EXERCISE BRIEF. Go through the entries below and print, exactly, the lines starting at the one with "simulate(): machine quiescent" and ending at the one with "## Trying a fix", keeping both ends and no others.

------------------------------------------------------------

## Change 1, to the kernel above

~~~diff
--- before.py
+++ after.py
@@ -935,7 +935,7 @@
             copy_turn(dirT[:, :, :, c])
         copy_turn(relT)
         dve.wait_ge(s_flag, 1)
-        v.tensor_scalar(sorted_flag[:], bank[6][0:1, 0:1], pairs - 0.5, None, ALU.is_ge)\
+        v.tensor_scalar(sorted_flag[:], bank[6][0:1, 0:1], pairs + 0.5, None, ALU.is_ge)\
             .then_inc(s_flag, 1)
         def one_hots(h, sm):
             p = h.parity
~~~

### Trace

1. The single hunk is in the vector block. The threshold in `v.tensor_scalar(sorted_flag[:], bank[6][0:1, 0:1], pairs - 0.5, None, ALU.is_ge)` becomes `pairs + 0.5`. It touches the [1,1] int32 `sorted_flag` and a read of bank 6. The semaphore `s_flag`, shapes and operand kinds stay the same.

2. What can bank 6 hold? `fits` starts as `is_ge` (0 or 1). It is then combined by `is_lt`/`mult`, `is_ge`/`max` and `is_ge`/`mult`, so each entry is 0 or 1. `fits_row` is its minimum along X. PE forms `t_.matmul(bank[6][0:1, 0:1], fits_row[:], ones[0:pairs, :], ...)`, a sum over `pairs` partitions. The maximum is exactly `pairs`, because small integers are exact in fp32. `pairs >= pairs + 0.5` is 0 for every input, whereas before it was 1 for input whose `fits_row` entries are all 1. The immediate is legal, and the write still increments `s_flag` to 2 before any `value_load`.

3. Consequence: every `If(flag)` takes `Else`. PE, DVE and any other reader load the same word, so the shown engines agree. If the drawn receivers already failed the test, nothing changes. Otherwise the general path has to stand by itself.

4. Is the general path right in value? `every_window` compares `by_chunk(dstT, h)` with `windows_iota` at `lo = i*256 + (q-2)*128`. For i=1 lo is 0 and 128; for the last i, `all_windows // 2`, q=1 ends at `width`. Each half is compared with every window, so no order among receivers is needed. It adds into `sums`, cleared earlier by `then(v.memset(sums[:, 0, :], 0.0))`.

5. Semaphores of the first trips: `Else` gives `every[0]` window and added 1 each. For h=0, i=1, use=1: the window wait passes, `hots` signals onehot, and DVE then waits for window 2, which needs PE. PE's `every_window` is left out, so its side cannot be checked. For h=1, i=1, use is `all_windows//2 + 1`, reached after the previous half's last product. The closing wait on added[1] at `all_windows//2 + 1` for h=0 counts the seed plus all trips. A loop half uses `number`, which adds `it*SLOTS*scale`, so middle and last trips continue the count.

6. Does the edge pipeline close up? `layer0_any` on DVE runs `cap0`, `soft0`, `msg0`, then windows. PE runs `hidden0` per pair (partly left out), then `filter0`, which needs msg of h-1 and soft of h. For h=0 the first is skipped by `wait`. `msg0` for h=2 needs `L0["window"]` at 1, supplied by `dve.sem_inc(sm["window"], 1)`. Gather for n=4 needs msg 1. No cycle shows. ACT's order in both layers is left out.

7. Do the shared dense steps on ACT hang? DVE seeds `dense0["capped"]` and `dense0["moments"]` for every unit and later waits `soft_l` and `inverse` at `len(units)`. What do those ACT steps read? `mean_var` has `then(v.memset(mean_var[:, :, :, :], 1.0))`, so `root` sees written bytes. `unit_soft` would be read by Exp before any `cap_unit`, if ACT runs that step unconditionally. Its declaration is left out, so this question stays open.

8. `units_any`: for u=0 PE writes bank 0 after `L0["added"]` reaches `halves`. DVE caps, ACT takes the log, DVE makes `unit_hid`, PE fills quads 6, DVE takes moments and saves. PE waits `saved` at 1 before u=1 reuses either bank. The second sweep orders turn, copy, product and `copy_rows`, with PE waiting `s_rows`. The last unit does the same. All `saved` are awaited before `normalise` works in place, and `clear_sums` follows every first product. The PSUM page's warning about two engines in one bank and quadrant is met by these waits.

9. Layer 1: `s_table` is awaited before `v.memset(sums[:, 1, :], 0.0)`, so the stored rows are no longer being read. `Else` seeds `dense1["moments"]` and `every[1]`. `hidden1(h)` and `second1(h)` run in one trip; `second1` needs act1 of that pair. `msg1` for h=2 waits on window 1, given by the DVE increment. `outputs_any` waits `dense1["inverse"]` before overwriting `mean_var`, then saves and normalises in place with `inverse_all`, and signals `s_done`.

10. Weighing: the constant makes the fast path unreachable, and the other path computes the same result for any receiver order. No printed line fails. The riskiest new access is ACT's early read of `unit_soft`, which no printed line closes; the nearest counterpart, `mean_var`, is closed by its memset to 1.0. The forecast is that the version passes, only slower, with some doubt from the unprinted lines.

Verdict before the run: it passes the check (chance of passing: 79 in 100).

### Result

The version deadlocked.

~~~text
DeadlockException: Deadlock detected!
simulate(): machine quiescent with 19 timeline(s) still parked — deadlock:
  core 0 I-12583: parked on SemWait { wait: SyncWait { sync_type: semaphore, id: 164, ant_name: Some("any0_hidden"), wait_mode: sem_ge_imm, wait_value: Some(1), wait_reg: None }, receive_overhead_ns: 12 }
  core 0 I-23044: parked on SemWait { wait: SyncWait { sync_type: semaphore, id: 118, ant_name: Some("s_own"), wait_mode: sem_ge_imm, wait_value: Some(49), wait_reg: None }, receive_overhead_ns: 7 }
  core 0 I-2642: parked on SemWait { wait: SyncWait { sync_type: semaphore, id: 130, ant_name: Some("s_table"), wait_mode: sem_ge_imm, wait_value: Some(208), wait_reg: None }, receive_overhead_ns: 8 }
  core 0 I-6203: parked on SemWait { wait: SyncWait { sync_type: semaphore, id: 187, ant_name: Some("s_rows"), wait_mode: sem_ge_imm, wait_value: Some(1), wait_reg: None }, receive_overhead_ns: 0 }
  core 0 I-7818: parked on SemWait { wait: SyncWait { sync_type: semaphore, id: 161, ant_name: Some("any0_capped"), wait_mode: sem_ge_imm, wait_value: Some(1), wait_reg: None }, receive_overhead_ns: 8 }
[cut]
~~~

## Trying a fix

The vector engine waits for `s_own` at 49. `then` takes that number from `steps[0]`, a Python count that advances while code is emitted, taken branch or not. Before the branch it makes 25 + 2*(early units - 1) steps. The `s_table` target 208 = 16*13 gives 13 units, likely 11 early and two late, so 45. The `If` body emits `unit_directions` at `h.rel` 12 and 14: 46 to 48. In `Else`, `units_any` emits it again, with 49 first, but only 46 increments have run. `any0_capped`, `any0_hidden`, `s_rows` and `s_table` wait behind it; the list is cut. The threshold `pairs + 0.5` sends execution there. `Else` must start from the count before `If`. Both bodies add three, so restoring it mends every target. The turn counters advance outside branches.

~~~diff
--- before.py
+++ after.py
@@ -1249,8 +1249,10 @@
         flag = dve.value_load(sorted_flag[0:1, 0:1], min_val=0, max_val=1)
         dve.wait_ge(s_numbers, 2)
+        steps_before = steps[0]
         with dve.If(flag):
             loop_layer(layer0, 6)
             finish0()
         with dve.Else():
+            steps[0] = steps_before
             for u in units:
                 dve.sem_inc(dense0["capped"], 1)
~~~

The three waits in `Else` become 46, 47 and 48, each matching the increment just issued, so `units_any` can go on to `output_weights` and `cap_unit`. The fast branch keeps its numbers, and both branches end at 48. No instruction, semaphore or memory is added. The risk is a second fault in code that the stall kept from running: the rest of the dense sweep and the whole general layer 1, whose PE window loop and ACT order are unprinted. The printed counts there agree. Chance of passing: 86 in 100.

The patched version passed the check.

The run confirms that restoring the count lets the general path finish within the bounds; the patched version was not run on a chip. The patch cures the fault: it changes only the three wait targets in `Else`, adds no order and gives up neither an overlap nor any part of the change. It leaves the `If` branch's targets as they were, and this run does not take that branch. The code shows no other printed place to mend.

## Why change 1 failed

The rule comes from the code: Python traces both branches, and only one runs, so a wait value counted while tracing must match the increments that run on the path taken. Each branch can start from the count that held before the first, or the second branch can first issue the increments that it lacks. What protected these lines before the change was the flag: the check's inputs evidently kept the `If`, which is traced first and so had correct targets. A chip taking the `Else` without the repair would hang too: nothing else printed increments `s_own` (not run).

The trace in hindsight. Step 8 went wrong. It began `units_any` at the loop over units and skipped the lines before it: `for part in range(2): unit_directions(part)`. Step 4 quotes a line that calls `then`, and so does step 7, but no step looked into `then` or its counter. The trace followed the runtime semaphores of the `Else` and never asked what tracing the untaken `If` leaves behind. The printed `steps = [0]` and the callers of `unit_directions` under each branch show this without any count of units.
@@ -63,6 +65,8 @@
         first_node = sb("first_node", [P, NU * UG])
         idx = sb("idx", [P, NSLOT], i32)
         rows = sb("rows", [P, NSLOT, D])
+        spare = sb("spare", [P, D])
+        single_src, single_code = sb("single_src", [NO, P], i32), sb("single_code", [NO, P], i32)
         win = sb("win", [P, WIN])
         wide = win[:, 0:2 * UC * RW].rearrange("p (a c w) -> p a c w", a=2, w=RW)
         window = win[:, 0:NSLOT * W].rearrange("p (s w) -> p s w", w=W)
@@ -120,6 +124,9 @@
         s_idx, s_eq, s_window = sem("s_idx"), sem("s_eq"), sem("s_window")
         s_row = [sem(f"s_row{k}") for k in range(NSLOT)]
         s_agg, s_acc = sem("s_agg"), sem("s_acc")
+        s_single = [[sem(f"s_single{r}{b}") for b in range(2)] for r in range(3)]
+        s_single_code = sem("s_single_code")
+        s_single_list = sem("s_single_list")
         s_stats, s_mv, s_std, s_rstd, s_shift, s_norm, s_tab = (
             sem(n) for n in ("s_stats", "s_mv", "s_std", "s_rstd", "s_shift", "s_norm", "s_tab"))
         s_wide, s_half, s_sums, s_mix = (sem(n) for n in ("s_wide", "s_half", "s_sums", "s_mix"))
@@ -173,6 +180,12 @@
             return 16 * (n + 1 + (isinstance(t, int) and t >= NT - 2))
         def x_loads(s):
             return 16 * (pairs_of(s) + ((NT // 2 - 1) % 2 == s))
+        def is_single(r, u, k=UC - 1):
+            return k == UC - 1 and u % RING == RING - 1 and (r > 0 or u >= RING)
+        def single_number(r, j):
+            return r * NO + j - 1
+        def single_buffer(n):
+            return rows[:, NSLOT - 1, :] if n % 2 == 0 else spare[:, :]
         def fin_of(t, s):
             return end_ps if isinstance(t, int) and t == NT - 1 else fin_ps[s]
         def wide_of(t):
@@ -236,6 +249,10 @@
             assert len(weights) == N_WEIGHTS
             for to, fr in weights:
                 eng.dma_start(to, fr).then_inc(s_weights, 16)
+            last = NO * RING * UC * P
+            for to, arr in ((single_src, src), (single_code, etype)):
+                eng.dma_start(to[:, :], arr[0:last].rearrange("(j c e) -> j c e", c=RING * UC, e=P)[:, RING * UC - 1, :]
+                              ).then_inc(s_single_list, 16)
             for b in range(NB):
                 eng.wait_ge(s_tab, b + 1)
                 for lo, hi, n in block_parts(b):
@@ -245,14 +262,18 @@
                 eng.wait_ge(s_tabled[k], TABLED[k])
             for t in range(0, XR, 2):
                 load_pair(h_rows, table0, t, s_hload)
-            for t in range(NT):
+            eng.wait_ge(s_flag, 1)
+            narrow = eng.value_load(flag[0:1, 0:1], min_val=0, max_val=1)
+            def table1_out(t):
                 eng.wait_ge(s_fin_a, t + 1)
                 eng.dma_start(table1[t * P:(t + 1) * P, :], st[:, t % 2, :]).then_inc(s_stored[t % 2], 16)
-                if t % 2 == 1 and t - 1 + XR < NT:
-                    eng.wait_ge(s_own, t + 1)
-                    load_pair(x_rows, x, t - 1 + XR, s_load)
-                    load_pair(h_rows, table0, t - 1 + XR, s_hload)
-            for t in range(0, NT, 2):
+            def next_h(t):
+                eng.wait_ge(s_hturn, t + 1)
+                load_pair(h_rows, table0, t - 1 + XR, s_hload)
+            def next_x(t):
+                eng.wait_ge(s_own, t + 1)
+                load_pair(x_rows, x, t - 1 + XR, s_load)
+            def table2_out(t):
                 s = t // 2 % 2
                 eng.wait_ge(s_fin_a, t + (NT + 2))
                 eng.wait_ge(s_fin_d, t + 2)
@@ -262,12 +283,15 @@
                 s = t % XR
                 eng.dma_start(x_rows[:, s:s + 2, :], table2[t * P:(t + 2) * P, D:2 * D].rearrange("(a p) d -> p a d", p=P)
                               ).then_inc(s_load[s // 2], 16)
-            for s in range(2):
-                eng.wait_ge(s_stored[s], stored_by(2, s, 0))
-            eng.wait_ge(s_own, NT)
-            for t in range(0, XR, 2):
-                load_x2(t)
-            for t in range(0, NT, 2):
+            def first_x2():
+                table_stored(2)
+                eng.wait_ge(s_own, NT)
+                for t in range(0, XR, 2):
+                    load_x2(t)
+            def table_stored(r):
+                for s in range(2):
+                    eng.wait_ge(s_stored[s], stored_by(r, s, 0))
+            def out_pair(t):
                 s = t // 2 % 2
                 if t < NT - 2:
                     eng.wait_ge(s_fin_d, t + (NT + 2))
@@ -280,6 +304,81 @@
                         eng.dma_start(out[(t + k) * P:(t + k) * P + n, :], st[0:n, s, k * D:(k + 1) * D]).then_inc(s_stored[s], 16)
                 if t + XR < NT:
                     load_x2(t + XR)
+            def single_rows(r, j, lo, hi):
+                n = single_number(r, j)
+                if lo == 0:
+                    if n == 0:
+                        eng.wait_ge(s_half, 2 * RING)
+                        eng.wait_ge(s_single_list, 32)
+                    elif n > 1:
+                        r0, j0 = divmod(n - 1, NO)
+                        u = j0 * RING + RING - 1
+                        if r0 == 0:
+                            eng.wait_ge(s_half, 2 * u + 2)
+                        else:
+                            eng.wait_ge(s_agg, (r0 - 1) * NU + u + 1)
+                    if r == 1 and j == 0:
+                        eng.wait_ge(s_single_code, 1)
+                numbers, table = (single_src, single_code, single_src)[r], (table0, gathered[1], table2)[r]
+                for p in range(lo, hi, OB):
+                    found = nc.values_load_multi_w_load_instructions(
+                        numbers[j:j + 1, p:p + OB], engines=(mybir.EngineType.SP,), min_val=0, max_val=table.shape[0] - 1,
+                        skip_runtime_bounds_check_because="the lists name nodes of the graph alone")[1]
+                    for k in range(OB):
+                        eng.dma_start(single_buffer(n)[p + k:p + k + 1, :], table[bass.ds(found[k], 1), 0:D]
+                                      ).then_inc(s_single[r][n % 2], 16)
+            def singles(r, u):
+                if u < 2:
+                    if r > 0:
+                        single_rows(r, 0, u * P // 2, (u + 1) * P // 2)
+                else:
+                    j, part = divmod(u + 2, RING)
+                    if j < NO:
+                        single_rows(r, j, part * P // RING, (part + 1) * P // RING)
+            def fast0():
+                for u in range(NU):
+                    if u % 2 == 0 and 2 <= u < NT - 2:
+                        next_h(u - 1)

------------------------------------------------------------

SOLUTION FOR THIS EXERCISE.
simulate(): machine quiescent with 19 timeline(s) still parked — deadlock:
  core 0 I-12583: parked on SemWait { wait: SyncWait { sync_type: semaphore, id: 164, ant_name: Some("any0_hidden"), wait_mode: sem_ge_imm, wait_value: Some(1), wait_reg: None }, receive_overhead_ns: 12 }
  core 0 I-23044: parked on SemWait { wait: SyncWait { sync_type: semaphore, id: 118, ant_name: Some("s_own"), wait_mode: sem_ge_imm, wait_value: Some(49), wait_reg: None }, receive_overhead_ns: 7 }
  core 0 I-2642: parked on SemWait { wait: SyncWait { sync_type: semaphore, id: 130, ant_name: Some("s_table"), wait_mode: sem_ge_imm, wait_value: Some(208), wait_reg: None }, receive_overhead_ns: 8 }
  core 0 I-6203: parked on SemWait { wait: SyncWait { sync_type: semaphore, id: 187, ant_name: Some("s_rows"), wait_mode: sem_ge_imm, wait_value: Some(1), wait_reg: None }, receive_overhead_ns: 0 }
  core 0 I-7818: parked on SemWait { wait: SyncWait { sync_type: semaphore, id: 161, ant_name: Some("any0_capped"), wait_mode: sem_ge_imm, wait_value: Some(1), wait_reg: None }, receive_overhead_ns: 8 }
[cut]
~~~

## Trying a fix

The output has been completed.